[Information supplied — start]

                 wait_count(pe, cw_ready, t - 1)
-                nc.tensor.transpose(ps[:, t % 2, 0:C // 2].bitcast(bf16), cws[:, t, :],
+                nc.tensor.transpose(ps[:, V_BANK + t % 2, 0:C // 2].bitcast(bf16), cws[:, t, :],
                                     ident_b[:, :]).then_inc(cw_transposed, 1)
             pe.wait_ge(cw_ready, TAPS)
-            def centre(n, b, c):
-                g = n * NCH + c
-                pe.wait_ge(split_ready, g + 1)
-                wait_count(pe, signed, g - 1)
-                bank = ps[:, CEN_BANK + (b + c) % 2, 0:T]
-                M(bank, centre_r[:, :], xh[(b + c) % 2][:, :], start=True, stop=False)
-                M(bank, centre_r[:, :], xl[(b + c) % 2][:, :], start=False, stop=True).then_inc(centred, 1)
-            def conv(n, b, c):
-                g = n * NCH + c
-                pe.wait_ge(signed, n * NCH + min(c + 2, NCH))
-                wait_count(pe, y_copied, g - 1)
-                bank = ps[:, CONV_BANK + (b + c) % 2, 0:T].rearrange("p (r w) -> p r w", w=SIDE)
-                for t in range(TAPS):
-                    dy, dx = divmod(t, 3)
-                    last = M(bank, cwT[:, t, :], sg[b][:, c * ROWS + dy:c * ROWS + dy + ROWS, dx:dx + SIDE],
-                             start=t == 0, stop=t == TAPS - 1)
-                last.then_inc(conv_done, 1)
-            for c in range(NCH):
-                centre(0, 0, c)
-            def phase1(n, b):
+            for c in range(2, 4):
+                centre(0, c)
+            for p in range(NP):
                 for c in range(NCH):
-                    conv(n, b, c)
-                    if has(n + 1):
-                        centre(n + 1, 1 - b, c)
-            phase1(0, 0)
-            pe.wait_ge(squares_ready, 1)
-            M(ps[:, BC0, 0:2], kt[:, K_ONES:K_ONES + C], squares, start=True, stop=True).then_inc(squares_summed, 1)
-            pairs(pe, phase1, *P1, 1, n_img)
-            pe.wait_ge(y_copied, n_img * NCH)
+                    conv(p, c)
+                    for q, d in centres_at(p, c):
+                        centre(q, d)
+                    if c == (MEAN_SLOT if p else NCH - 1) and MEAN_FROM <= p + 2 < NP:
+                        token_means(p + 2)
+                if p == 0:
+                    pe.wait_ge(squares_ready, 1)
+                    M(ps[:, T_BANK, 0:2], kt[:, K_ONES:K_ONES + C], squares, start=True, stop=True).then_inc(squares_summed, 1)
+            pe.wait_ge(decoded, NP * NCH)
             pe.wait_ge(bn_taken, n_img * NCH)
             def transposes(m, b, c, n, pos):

[Information supplied — finish]

- **Try it**:
Output the full set of entries exactly as they were given.

- **Solution**:
                 wait_count(pe, cw_ready, t - 1)
-                nc.tensor.transpose(ps[:, t % 2, 0:C // 2].bitcast(bf16), cws[:, t, :],
+                nc.tensor.transpose(ps[:, V_BANK + t % 2, 0:C // 2].bitcast(bf16), cws[:, t, :],
                                     ident_b[:, :]).then_inc(cw_transposed, 1)
             pe.wait_ge(cw_ready, TAPS)
-            def centre(n, b, c):
-                g = n * NCH + c
-                pe.wait_ge(split_ready, g + 1)
-                wait_count(pe, signed, g - 1)
-                bank = ps[:, CEN_BANK + (b + c) % 2, 0:T]
-                M(bank, centre_r[:, :], xh[(b + c) % 2][:, :], start=True, stop=False)
-                M(bank, centre_r[:, :], xl[(b + c) % 2][:, :], start=False, stop=True).then_inc(centred, 1)
-            def conv(n, b, c):
-                g = n * NCH + c
-                pe.wait_ge(signed, n * NCH + min(c + 2, NCH))
-                wait_count(pe, y_copied, g - 1)
-                bank = ps[:, CONV_BANK + (b + c) % 2, 0:T].rearrange("p (r w) -> p r w", w=SIDE)
-                for t in range(TAPS):
-                    dy, dx = divmod(t, 3)
-                    last = M(bank, cwT[:, t, :], sg[b][:, c * ROWS + dy:c * ROWS + dy + ROWS, dx:dx + SIDE],
-                             start=t == 0, stop=t == TAPS - 1)
-                last.then_inc(conv_done, 1)
-            for c in range(NCH):
-                centre(0, 0, c)
-            def phase1(n, b):
+            for c in range(2, 4):
+                centre(0, c)
+            for p in range(NP):
                 for c in range(NCH):
-                    conv(n, b, c)
-                    if has(n + 1):
-                        centre(n + 1, 1 - b, c)
-            phase1(0, 0)
-            pe.wait_ge(squares_ready, 1)
-            M(ps[:, BC0, 0:2], kt[:, K_ONES:K_ONES + C], squares, start=True, stop=True).then_inc(squares_summed, 1)
-            pairs(pe, phase1, *P1, 1, n_img)
-            pe.wait_ge(y_copied, n_img * NCH)
+                    conv(p, c)
+                    for q, d in centres_at(p, c):
+                        centre(q, d)
+                    if c == (MEAN_SLOT if p else NCH - 1) and MEAN_FROM <= p + 2 < NP:
+                        token_means(p + 2)
+                if p == 0:
+                    pe.wait_ge(squares_ready, 1)
+                    M(ps[:, T_BANK, 0:2], kt[:, K_ONES:K_ONES + C], squares, start=True, stop=True).then_inc(squares_summed, 1)
+            pe.wait_ge(decoded, NP * NCH)
             pe.wait_ge(bn_taken, n_img * NCH)
             def transposes(m, b, c, n, pos):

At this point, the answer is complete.